Extracted records:
- Opening Delimiter -

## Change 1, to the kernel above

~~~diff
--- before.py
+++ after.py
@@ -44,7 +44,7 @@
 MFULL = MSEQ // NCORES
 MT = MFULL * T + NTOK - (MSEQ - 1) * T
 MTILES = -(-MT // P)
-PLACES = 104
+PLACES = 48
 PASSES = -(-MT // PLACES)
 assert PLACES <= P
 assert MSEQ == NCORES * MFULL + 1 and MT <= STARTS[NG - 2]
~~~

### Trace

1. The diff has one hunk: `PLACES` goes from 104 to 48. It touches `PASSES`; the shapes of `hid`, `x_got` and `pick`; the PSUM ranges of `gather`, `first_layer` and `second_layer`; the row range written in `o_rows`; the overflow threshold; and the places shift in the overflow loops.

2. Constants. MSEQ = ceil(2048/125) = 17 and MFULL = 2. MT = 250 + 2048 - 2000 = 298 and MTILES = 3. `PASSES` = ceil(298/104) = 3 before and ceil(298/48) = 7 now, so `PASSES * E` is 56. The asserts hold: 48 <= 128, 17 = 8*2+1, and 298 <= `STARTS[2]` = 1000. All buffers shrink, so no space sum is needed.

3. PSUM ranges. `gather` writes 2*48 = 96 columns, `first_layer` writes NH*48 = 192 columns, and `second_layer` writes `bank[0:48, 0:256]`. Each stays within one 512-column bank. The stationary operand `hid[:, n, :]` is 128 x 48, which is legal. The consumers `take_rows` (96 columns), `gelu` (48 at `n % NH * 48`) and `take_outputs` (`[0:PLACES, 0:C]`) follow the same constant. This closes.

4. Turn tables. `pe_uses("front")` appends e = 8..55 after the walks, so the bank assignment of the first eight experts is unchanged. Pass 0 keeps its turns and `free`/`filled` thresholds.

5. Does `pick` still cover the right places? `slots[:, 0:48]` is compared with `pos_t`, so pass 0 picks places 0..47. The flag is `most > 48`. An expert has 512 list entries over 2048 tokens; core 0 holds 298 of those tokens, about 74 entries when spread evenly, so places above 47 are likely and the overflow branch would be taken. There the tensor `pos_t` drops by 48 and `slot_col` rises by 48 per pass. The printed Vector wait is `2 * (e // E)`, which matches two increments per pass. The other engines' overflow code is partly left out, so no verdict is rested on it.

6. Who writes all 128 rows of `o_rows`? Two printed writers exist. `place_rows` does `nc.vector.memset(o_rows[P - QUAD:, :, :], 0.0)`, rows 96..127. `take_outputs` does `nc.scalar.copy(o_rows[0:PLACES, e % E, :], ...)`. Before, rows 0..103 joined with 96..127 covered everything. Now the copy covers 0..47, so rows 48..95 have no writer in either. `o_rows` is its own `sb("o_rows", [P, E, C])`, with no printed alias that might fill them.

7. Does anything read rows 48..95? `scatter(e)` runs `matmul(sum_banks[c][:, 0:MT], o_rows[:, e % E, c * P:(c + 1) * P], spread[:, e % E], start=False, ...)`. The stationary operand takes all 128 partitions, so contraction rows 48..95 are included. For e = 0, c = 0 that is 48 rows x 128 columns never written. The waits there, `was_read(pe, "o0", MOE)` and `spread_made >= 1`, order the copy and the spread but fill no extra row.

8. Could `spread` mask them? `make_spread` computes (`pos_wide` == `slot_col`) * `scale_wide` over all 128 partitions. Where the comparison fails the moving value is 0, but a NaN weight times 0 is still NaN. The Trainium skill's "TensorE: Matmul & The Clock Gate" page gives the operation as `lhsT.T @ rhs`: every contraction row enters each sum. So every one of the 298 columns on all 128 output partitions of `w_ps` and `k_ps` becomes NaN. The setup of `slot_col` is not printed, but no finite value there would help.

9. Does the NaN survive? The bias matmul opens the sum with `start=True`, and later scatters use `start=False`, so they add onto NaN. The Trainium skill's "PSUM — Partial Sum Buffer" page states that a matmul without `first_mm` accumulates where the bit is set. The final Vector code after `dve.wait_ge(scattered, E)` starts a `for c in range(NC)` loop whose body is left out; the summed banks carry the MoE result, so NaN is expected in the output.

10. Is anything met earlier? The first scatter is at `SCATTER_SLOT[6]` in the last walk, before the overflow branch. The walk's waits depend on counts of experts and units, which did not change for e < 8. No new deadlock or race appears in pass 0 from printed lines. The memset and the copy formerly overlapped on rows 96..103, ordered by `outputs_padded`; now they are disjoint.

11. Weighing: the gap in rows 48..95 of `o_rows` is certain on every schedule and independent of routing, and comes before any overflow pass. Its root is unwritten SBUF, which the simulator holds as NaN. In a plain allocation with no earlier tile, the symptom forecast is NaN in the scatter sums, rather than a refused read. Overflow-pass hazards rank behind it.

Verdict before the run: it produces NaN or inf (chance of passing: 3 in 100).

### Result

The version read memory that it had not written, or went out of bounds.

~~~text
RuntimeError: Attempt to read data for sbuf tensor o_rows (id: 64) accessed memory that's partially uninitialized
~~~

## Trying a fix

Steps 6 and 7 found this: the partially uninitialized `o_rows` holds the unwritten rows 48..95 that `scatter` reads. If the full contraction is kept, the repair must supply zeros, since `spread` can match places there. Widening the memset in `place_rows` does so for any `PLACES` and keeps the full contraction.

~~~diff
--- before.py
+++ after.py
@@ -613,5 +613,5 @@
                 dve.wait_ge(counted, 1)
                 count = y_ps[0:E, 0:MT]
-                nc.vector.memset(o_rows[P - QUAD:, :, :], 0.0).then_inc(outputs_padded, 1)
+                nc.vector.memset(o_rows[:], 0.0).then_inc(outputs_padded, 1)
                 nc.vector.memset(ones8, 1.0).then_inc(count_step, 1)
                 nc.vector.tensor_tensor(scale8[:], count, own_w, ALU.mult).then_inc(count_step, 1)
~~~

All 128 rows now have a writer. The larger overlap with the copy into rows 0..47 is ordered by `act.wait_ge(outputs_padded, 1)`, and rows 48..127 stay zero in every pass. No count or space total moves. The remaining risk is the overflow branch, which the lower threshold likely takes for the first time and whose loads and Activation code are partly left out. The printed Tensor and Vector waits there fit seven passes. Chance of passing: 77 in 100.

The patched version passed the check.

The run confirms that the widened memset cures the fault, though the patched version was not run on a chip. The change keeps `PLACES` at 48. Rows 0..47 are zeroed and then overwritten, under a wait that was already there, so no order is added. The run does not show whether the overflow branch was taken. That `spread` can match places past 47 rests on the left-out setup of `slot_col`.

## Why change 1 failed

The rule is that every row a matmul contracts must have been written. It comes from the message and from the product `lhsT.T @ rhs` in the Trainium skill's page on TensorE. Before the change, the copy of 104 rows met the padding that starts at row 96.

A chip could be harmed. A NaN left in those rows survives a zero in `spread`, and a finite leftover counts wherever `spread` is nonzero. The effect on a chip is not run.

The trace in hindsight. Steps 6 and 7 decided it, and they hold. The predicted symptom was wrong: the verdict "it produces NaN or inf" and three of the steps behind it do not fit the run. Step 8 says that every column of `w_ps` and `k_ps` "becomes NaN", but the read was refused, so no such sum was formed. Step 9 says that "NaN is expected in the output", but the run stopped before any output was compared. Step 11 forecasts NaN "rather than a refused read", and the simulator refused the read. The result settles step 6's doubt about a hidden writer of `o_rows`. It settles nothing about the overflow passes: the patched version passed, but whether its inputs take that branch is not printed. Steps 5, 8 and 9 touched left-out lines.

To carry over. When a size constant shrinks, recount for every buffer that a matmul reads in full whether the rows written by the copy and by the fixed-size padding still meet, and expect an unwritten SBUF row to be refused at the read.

- Closing Delimiter -

• **WORK TASK**: The required answer is the exact run of lines above starting at the line with "3. PSUM ranges." and ending at the line with "7. Does anything", with both ends present.

• **TASK ANSWER**:
3. PSUM ranges. `gather` writes 2*48 = 96 columns, `first_layer` writes NH*48 = 192 columns, and `second_layer` writes `bank[0:48, 0:256]`. Each stays within one 512-column bank. The stationary operand `hid[:, n, :]` is 128 x 48, which is legal. The consumers `take_rows` (96 columns), `gelu` (48 at `n % NH * 48`) and `take_outputs` (`[0:PLACES, 0:C]`) follow the same constant. This closes.

4. Turn tables. `pe_uses("front")` appends e = 8..55 after the walks, so the bank assignment of the first eight experts is unchanged. Pass 0 keeps its turns and `free`/`filled` thresholds.

5. Does `pick` still cover the right places? `slots[:, 0:48]` is compared with `pos_t`, so pass 0 picks places 0..47. The flag is `most > 48`. An expert has 512 list entries over 2048 tokens; core 0 holds 298 of those tokens, about 74 entries when spread evenly, so places above 47 are likely and the overflow branch would be taken. There the tensor `pos_t` drops by 48 and `slot_col` rises by 48 per pass. The printed Vector wait is `2 * (e // E)`, which matches two increments per pass. The other engines' overflow code is partly left out, so no verdict is rested on it.

6. Who writes all 128 rows of `o_rows`? Two printed writers exist. `place_rows` does `nc.vector.memset(o_rows[P - QUAD:, :, :], 0.0)`, rows 96..127. `take_outputs` does `nc.scalar.copy(o_rows[0:PLACES, e % E, :], ...)`. Before, rows 0..103 joined with 96..127 covered everything. Now the copy covers 0..47, so rows 48..95 have no writer in either. `o_rows` is its own `sb("o_rows", [P, E, C])`, with no printed alias that might fill them.

7. Does anything read rows 48..95? `scatter(e)` runs `matmul(sum_banks[c][:, 0:MT], o_rows[:, e % E, c * P:(c + 1) * P], spread[:, e % E], start=False, ...)`. The stationary operand takes all 128 partitions, so contraction rows 48..95 are included. For e = 0, c = 0 that is 48 rows x 128 columns never written. The waits there, `was_read(pe, "o0", MOE)` and `spread_made >= 1`, order the copy and the spread but fill no extra row.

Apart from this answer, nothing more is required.